Me puse más derecha, aunque estaba sola en la cocina.
― Señor ― comencé con mi voz más digna. ― Esta es una
conversación privada.
― Podían haberme
engañado ― contestó el tipo. Su voz me resultaba
vagamente familiar, pero no pude ubicarla con exactitud. ― Todo lo que hice fue levantar el tubo y allí estaban ustedes.
Eso no suena muy….
― Señor, por favor,
cuelgue ― dije con firmeza.
― Vamos, todavía no me
enteré de lo que se va a poner Katie ― se quejó él.
Suspiré exasperada.
― Katie ― dije en voz alta ―, te llamo más tarde.
― Esta bien ― dijo ella, y colgamos.
Volví a la ventana y miré con rencor hacia la
casa de enfrente. Adiós a la esperanza de que los nuevos vecinos tuvieran un
hijo simpático. Que detestable era ese individuo.
Cierto movimiento llamó mi atención. Una figura había aparecido
en una de las ventanas de la antigua casa de los Jameson, con algo blanco en la
mano. A pesar de mis esfuerzos no logre descubrir que era. Me di vuelta con
rapidez y revolví uno de los cajones de la cocina hasta encontrar los
prismáticos que usa mamá para observar los pájaros.
Cuando Volví a la ventana la figura seguía allí. Levanté los
prismáticos hasta mis ojos, y luego las manos me empezaron a temblar con tanta
violencia que casi los dejé caer.
El objeto blanco era un letrero hecho a mano que decía HOLA, Demi. La figura que lo
sostenía y agitaba alegremente era Joseph Conner.
Muy bien, de modo que Joseph Conner, el tipo que de la manera más ruda y
ofensiva me había caratulado como la aburrida e insignificante hija del
director en el mismo instante en que puso el pie en el Colegio Knox, vivía
enfrente.
Y compartía una línea telefónica con mi familia. Pero yo no iba a
permitir que esos factores arruinaran el resto de mi último año… Ni tampoco que
me arruinaran esa noche en especial. Me las arreglé para borrar a Joseph de mi mente durante la cena con mi familia.

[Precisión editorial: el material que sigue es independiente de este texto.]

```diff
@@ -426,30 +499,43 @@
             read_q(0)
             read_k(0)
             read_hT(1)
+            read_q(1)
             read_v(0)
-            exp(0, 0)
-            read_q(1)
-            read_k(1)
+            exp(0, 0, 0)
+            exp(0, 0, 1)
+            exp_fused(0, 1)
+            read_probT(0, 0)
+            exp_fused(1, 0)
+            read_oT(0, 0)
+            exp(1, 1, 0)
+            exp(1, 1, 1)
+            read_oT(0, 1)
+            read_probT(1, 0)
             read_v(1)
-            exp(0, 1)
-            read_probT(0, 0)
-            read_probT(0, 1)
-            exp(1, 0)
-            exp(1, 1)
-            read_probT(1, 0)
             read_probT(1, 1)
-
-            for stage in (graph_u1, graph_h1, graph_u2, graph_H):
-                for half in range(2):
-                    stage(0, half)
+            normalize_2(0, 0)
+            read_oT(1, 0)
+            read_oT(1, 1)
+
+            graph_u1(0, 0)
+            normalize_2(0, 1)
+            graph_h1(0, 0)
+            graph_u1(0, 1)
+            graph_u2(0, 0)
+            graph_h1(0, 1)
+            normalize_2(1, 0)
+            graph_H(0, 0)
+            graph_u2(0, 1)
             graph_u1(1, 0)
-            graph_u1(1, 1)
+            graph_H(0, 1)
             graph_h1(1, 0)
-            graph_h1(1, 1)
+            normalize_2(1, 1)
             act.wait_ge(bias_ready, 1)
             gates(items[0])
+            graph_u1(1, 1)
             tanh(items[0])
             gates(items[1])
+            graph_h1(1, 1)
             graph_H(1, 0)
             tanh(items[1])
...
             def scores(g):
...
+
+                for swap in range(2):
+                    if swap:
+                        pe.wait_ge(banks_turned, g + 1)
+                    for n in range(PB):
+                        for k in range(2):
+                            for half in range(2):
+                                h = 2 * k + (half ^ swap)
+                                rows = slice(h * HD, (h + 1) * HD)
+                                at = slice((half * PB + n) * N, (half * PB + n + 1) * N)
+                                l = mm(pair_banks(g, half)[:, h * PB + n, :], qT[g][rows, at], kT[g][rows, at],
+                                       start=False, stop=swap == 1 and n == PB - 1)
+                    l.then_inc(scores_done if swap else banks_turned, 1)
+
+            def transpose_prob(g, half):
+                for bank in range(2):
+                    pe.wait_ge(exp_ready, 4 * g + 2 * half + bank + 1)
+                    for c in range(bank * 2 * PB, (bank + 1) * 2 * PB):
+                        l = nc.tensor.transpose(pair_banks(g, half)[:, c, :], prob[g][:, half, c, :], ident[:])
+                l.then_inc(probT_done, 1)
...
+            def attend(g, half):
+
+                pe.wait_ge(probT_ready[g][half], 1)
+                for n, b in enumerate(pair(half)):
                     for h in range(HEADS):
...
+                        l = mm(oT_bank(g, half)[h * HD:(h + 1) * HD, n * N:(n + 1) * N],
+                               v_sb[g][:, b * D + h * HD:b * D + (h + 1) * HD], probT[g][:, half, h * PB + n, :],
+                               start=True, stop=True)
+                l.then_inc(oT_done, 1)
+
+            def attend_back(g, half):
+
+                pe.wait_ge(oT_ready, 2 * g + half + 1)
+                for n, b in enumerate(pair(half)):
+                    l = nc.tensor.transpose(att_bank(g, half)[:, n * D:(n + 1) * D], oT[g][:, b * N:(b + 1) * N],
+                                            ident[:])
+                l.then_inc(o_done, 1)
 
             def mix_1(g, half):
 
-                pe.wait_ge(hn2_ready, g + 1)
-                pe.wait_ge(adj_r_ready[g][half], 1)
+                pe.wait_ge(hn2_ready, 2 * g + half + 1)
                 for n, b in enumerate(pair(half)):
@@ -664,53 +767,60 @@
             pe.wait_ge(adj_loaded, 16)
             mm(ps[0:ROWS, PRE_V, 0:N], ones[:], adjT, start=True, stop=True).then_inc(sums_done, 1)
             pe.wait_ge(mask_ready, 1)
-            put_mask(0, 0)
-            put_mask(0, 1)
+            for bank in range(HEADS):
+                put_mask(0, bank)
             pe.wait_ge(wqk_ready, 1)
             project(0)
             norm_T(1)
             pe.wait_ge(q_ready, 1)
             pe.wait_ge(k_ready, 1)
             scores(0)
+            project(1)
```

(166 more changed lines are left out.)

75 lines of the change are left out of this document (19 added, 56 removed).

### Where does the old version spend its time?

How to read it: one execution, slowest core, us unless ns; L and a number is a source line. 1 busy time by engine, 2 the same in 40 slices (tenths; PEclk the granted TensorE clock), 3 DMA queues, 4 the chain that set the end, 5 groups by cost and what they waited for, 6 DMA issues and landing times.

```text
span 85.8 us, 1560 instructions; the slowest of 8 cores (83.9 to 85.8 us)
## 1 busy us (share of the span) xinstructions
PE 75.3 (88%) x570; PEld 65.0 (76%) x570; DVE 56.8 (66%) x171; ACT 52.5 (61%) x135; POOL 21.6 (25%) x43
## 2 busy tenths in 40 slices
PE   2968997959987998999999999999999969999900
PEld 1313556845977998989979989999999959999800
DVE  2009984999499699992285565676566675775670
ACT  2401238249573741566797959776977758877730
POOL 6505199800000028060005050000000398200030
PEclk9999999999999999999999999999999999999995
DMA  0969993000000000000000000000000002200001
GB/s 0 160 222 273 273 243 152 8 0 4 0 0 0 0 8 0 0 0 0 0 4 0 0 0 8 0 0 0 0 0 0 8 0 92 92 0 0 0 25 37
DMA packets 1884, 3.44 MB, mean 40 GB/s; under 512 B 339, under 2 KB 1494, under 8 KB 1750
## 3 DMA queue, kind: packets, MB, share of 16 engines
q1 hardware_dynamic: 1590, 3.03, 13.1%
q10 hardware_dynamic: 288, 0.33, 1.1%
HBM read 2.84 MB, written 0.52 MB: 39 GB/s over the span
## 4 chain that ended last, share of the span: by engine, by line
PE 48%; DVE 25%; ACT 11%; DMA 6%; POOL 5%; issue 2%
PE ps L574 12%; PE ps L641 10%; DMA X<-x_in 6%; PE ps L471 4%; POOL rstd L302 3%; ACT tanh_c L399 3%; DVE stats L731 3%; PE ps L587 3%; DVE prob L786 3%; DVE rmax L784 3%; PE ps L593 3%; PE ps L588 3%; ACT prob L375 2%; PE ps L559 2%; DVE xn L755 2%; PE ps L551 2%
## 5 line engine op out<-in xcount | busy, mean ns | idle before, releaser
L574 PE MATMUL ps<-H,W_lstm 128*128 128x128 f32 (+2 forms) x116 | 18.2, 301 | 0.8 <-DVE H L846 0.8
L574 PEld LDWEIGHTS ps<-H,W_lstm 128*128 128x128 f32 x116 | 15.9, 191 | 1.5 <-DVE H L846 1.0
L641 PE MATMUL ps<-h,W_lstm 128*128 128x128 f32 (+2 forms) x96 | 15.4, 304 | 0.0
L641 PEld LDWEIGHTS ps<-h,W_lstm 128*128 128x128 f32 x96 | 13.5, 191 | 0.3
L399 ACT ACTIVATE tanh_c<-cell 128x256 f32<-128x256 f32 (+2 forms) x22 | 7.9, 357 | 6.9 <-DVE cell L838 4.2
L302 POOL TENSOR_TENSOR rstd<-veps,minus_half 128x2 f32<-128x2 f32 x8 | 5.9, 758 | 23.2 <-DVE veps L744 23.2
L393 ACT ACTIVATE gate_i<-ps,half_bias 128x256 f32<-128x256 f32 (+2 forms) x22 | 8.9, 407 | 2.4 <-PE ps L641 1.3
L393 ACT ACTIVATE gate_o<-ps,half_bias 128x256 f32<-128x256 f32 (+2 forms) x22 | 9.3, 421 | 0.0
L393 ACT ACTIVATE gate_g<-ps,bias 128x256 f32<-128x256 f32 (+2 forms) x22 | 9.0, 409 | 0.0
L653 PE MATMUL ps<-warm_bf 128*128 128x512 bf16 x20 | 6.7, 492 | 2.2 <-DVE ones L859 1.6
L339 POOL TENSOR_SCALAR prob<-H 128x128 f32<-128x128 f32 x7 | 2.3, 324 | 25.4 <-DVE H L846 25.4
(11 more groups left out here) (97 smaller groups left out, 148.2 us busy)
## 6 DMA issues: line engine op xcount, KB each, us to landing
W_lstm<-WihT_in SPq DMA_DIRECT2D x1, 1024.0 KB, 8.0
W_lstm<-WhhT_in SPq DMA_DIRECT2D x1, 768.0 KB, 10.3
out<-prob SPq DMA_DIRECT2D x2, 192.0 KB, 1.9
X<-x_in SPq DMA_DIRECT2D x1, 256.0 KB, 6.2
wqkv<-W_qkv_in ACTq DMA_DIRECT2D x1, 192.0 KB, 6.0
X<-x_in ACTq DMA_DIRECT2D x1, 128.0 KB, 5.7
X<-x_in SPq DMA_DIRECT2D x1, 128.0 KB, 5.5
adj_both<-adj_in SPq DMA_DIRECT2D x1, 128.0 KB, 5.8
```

Y cuando llegamos a casa después de cenar, empecé a prepararme para la fiesta
de Bobby Weller. Me puse un vestido corto de encaje negro que Katie me había
traído desde San Francisco.
Por lo general, no uso vestidos, me limito a
vaqueros y suéteres, pero ese vestido me gustaba y la fiesta me ofrecía una
buena excusa para usarlo. Además estaba tratando de cambiar mi imagen,
¿entienden?
Por supuesto ― me recordé a mí
misma ― no resultaba tan patética como para
necesitar cambiar mi imagen con desesperación. Porque no es que nunca haya
tenido una cita. Mi historia romántica no será lo que se dice impactante, pero
algo de experiencia tengo.
De hecho tuve mi primera a los doce años y fue con ― quédense sentados ― un marinero de diecinueve
que nos estaba pintando la casa para ganarse unos dólares durante su
permanencia en tierra, o como sea que lo llamen a eso. En realidad, no es tan
excitante como parece porque mis padres no sabían que era una cita o no me
habrían dejado ir, y yo no sabía que era una cita, o no habría ido. Tanto mis
padres como yo pensábamos que el marinero ― su nombre era Jerry ― me llevaba al cine por la tarde con su hermanita menor. (En
fin, sólo me llevaba a ver una película que su hermanita ya había visto).
De todos modos, Jerry parecía muy seguro de que era una cita
porque, no bien llegamos al cine, me llevo a la última fila y me pasó el brazo
por los hombros. Dijo:
― Me gustas, de veras Demi.
― Tú también me gustas
de veras ― conteste yo, porque aquello era lo que, al
parecer, había que decir por cortesía. Después, incluso antes de que empezara
la película, me dio un enorme y húmedo beso. Yo quedé muy sorprendida. Creo que
Jerry se dio cuenta de que había ido muy lejos y no volvió a besarme, aunque si
llamó esa noche a las once y dijo:
― ¿Qué pensaste de mi beso?
Yo dije:
― No demasiado ― Y él nunca más volvió a llamar.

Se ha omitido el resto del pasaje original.